Temporal and lateral electron pulse compression by a compact spherical electrostatic capacitor

• We propose a new method for spatial and temporal compression of ultrafast electron pulses.
• Compact in-line construction is based on the idea of the spherical electrostatic capacitor (α-SDA).
• It is free of chromatic, geometrical and temporal aberrations after 2π deflection.
• Contrary to other methods it enables time reversal of the pulse with static electric fields only.
• Spatial and temporal focus can be independently fine-adjusted at the target position.

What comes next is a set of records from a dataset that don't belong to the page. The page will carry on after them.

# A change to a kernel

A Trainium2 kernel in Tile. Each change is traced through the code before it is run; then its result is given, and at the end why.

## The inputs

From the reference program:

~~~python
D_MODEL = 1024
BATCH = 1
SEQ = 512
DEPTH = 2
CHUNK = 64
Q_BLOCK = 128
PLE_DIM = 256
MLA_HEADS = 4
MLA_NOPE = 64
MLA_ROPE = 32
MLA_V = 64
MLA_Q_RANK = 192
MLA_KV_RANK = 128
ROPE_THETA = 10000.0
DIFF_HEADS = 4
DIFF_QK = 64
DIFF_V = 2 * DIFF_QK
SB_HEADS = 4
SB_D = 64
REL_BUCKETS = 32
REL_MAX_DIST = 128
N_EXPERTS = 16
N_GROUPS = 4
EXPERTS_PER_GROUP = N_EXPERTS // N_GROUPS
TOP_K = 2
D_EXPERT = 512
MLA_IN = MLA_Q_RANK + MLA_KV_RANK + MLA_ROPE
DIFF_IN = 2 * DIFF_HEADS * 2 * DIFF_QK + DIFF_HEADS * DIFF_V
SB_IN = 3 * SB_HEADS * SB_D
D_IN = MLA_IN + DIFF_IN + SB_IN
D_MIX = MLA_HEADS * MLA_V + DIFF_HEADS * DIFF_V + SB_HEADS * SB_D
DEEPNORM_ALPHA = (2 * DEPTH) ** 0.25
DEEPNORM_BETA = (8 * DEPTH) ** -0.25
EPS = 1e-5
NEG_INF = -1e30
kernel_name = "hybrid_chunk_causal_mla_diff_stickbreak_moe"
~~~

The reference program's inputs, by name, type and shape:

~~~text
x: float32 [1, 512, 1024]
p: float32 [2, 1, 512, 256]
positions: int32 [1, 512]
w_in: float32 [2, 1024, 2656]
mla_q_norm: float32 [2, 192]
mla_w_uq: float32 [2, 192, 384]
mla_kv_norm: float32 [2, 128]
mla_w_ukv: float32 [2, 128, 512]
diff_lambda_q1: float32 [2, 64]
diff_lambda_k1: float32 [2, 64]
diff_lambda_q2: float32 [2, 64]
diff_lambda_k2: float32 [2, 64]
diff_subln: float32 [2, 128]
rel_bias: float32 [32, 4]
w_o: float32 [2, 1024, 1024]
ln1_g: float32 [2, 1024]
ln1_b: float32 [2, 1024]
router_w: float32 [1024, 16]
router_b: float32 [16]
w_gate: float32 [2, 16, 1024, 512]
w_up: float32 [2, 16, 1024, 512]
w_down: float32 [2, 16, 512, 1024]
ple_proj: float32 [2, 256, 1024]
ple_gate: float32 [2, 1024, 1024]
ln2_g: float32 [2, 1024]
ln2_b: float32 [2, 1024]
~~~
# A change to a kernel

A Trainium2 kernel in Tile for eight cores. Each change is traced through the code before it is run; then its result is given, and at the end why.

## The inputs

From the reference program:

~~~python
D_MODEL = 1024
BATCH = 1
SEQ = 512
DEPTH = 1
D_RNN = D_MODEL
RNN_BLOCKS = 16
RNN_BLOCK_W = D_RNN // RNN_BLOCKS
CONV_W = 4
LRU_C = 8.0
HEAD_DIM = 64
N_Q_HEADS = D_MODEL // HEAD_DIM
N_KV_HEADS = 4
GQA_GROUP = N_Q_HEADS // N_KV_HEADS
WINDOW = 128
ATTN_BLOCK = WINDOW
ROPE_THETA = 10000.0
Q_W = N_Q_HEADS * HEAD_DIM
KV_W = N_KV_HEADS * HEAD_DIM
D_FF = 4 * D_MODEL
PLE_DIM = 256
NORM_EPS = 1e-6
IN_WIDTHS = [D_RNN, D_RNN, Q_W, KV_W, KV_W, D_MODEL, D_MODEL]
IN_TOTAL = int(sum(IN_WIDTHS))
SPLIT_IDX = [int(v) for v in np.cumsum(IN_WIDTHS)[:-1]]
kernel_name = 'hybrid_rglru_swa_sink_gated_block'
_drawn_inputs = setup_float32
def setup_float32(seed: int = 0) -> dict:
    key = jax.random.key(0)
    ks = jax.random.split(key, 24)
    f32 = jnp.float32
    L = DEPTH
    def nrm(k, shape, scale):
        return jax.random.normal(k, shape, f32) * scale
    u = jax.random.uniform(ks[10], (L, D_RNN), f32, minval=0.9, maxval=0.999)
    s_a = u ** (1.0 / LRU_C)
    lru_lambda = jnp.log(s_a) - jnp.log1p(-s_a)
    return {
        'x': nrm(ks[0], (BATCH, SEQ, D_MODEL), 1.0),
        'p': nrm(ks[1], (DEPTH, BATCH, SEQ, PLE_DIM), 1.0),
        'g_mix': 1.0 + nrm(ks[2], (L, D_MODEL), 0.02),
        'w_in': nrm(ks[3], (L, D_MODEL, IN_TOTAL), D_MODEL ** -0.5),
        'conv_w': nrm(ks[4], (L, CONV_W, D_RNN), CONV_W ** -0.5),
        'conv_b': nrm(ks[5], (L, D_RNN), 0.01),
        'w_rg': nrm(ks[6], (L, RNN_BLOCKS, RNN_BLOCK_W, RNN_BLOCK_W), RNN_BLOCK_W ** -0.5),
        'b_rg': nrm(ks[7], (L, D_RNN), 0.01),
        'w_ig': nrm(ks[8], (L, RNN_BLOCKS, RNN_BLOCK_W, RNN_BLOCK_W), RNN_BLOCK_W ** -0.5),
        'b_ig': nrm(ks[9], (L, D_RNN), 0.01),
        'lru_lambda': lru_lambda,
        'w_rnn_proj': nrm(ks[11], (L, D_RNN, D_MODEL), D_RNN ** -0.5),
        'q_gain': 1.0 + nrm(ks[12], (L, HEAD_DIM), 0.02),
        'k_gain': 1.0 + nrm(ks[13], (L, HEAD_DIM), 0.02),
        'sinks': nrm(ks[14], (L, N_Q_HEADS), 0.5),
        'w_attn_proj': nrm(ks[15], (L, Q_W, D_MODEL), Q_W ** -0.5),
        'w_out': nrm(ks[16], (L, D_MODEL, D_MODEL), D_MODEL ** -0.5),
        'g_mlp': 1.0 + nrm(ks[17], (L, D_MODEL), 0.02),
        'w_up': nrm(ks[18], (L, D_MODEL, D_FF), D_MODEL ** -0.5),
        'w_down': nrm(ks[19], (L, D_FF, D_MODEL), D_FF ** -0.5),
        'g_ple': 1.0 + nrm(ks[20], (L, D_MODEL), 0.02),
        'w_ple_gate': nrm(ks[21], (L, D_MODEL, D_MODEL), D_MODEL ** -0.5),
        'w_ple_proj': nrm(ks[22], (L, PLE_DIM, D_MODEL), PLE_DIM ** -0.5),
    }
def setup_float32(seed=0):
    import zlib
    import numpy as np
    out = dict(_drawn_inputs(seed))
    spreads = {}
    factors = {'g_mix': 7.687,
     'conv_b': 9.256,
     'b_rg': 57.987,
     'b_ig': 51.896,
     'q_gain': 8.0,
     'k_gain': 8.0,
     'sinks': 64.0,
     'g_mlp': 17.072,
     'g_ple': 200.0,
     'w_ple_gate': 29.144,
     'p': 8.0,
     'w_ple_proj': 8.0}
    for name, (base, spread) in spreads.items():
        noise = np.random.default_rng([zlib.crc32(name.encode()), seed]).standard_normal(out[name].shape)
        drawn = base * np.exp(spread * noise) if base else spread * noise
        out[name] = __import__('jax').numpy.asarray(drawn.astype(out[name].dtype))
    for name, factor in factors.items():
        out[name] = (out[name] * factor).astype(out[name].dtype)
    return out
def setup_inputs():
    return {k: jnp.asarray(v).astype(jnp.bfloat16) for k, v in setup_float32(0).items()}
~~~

A novel solution for high intensity electron pulse compression in both space and time is proposed in this paper. Based on the unique properties of the central-force electrostatic field of a spherical electrostatic capacitor, the newly developed α-Spherical Deflector Analyzer (α-SDA) with 2π total deflection is utilized for the practical realization of femtosecond electron pulse compression. The mirror symmetry of the system at π deflection causes not only the cancellation of the geometrical and chromatic aberrations at 2π, but also leads to aberration-free time reversal of the electron pulse in the exit plane. As a consequence, the time-divergent electrons at the input are transformed to a time-convergent pulse at the output. In the symmetric case with the first time compression exactly at π, the shortest electron pulse behind the α-SDA analyzer is a mirror symmetric to the original electron pulse at the photocathode. It results in extremely short final electron pulses that are limited only by the duration of the laser pulse, the emittance of the electron bunch, and by imperfections of the real system.